I want to share a good Youtube Channel that I recently found. "Ben Eater" https://www.youtube.com/channel/UCS0N5baNlQWJCUrhCEo8WlA
[I have no personal or financial interest in Ben Eater's stuff.]
Mr. Eater is a talented teacher. His choice of topics and his execution of the demos are all excellent. He covers devices, logic chips, system design, debugging, programming in machine language and assembler, data comm, and networking.
I included below a list of links to his videos. Just read the titles. It might be difficult to find a university or a trade school that would give you a comparable education on those topics. If you want to design and/or program digital boards and controllers, all those skills are relevant.
But my real point here is that people wishing to get started with computing and programming should think more deeply than they do about what level is the appropriate place to start. If your ambition is to create web pages, or phone apps, certain starting points are most appropriate. If your ambition is to make micro controllers, or space-based real time systems, very different starting points are appropriate. Mr. Eater's videos slant toward the latter. You can even repeat his projects at home using breadboards.
If you're not sure about your final ambition, remember that it is easier to start with simple basics and continue with more abstraction and higher levels than it is to learn in the reverse sequence.
What's the harm in making the wrong choice? I think of voting machines used for elections that are Windows 7 based. That's a horrible choice of platform for that application. Why did they choose it? Almost surely because that was the only programming environment the developers knew. The end result might have been different if the very first step in their education was different.
I see examples here on PF of people choosing C++ for their first choice of language to gain familiarity with programming. IMO, modern C++ a very poor choice as a teaching language.
So my advice is to think before you leap. Ask advice of others more senior than you. Choose your goal before choosing your first step toward that goal.
What is error correction? Hamming codes in hardware
Hardware interrupts
Binary to decimal can’t be that hard, right?
How assembly language loops work
Why build an entire computer on breadboards?

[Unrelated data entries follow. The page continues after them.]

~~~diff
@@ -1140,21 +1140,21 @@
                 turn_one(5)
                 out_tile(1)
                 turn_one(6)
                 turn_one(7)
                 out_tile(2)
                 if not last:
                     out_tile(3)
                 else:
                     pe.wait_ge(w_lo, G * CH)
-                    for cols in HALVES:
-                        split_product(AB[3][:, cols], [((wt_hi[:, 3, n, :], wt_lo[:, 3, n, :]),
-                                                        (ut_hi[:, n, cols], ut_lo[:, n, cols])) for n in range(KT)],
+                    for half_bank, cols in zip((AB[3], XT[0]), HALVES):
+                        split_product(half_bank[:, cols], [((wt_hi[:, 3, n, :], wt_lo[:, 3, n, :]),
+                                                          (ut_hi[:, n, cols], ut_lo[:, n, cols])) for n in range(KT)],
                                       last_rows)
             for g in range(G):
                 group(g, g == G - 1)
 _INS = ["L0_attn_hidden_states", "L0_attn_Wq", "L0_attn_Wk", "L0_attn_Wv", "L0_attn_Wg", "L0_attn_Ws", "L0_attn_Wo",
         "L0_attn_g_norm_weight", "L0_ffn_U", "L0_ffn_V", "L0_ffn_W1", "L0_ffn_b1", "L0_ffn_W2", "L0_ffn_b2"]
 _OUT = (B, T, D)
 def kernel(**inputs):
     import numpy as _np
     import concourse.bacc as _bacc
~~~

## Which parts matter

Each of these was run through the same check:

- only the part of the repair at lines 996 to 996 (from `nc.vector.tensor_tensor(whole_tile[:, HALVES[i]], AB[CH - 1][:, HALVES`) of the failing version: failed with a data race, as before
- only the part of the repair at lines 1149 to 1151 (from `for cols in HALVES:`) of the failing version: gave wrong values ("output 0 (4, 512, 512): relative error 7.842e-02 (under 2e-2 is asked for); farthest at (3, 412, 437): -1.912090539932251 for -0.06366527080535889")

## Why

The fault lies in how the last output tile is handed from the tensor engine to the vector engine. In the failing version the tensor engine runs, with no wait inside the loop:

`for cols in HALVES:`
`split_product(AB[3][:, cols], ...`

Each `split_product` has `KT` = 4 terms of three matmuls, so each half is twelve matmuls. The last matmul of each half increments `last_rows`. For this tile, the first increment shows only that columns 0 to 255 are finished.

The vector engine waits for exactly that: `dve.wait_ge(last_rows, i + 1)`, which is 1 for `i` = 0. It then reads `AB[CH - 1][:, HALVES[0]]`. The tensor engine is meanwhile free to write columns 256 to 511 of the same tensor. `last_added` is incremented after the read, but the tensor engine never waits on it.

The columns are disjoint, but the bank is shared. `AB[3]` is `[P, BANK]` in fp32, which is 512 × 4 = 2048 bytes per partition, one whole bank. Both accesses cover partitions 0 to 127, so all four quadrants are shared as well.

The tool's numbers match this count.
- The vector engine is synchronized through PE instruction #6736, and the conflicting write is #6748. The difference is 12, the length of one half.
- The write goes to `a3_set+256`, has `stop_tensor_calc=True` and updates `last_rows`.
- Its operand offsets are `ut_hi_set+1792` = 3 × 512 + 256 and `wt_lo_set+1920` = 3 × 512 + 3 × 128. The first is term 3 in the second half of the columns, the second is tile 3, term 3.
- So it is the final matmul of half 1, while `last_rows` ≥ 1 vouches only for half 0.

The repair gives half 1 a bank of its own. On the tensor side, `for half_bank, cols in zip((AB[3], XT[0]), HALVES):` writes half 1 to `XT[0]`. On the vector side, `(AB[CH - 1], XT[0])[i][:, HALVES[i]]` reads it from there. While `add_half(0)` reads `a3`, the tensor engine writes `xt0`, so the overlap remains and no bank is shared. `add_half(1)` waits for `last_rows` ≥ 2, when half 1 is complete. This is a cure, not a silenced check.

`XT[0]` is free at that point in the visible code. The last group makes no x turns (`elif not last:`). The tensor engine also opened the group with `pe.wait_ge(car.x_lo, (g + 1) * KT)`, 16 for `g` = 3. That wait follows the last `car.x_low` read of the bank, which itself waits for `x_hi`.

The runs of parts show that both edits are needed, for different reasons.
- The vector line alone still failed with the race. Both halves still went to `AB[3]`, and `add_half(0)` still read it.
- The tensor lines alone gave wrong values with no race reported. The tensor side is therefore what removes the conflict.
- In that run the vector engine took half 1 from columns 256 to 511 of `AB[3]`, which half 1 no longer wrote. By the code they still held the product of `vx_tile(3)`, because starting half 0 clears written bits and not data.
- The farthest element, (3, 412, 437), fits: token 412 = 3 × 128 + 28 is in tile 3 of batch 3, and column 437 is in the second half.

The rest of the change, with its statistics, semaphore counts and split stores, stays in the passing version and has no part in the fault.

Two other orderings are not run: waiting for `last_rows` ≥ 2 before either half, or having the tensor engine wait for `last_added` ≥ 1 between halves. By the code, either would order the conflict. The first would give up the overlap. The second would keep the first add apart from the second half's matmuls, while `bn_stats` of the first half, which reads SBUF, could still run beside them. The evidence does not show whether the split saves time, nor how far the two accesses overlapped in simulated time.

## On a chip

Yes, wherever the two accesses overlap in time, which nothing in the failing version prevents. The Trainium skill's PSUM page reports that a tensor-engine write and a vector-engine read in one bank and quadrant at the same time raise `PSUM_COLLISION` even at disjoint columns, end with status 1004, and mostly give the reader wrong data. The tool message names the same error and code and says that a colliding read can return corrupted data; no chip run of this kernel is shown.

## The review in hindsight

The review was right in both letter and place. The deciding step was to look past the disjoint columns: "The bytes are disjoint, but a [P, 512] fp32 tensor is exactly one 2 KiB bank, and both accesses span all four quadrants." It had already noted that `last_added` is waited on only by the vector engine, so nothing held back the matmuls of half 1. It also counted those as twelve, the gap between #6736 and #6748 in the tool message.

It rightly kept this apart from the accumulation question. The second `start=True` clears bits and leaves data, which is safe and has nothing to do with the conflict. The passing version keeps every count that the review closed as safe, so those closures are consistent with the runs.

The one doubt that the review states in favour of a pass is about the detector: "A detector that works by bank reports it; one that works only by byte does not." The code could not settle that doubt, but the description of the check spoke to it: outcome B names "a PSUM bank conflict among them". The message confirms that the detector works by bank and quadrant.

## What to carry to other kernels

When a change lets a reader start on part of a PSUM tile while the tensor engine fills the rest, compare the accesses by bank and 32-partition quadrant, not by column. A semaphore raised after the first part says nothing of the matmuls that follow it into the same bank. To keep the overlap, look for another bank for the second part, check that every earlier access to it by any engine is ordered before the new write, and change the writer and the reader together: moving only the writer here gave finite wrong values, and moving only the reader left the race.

Subroutine calls, now with RAM — 6502 part 7
RAM and bus timing — 6502 part 6
What is a stack and how does it work? — 6502 part 5
Connecting an LCD to our computer — 6502 part 4
Assembly language vs. machine code — 6502 part 3
How do CPUs read machine code? — 6502 part 2
“Hello, world” from scratch on a 6502 — Part 1
World's worst video card? The exciting conclusion
The world's worst video card?
Hardware build: CRC calculation
How do CRCs work?
Checksums and Hamming distance
Error detection: Parity checking
Reliable data transmission
Conditional jump instructions
CPU flags register
Making a computer Turing complete
Adding more machine language instructions to the CPU
Reprogramming CPU microcode with an Arduino
8-bit CPU reset circuit and power supply tips
8-bit CPU control logic: Part 3
8-bit CPU control logic: Part 2
8-bit CPU control logic: Part 1
8-bit CPU control signal overview
8-bit computer build: Connecting the bus
Build an 8-bit decimal display for our 8-bit computer
Build an Arduino EEPROM programmer
Using an EEPROM to replace combinational logic
Designing a 7-segment hex decoder
Program counter build
Program counter design
Binary counter
Master-slave JK flip-flop
JK flip-flop racing
JK flip-flop
RAM module testing and troubleshooting
RAM module build - part 3
RAM module build - part 2
RAM module build - part 1
8-bit computer RAM intro
Testing the computer's ALU
Troubleshooting the ALU
Building the ALU
ALU Design
Twos complement: Negative numbers in binary
Testing our computer's registers - 8-bit register - Part 5
Building an 8-bit register - 8-bit register - Part 4
Designing and building a 1-bit register - 8 bit register - Part 3
Tri-state logic: Connecting multiple outputs together - 8 bit register - Part 2
Bus architecture and how register transfers work - 8 bit register - Part 1
Clock logic - 8-bit computer clock - part 4
Bistable 555 - 8-bit computer clock - part 3
Monostable 555 timer - 8-bit computer clock - part 2
Astable 555 timer - 8-bit computer clock - part 1
8-bit computer update
D flip-flop
D latch
SR latch
Making logic gates from transistors
How a transistor works
How semiconductors work
Learn how computers add numbers and build a 4 bit adder circuit
Comparing the buffer and inverter circuits | Digital electronics (10 of 10)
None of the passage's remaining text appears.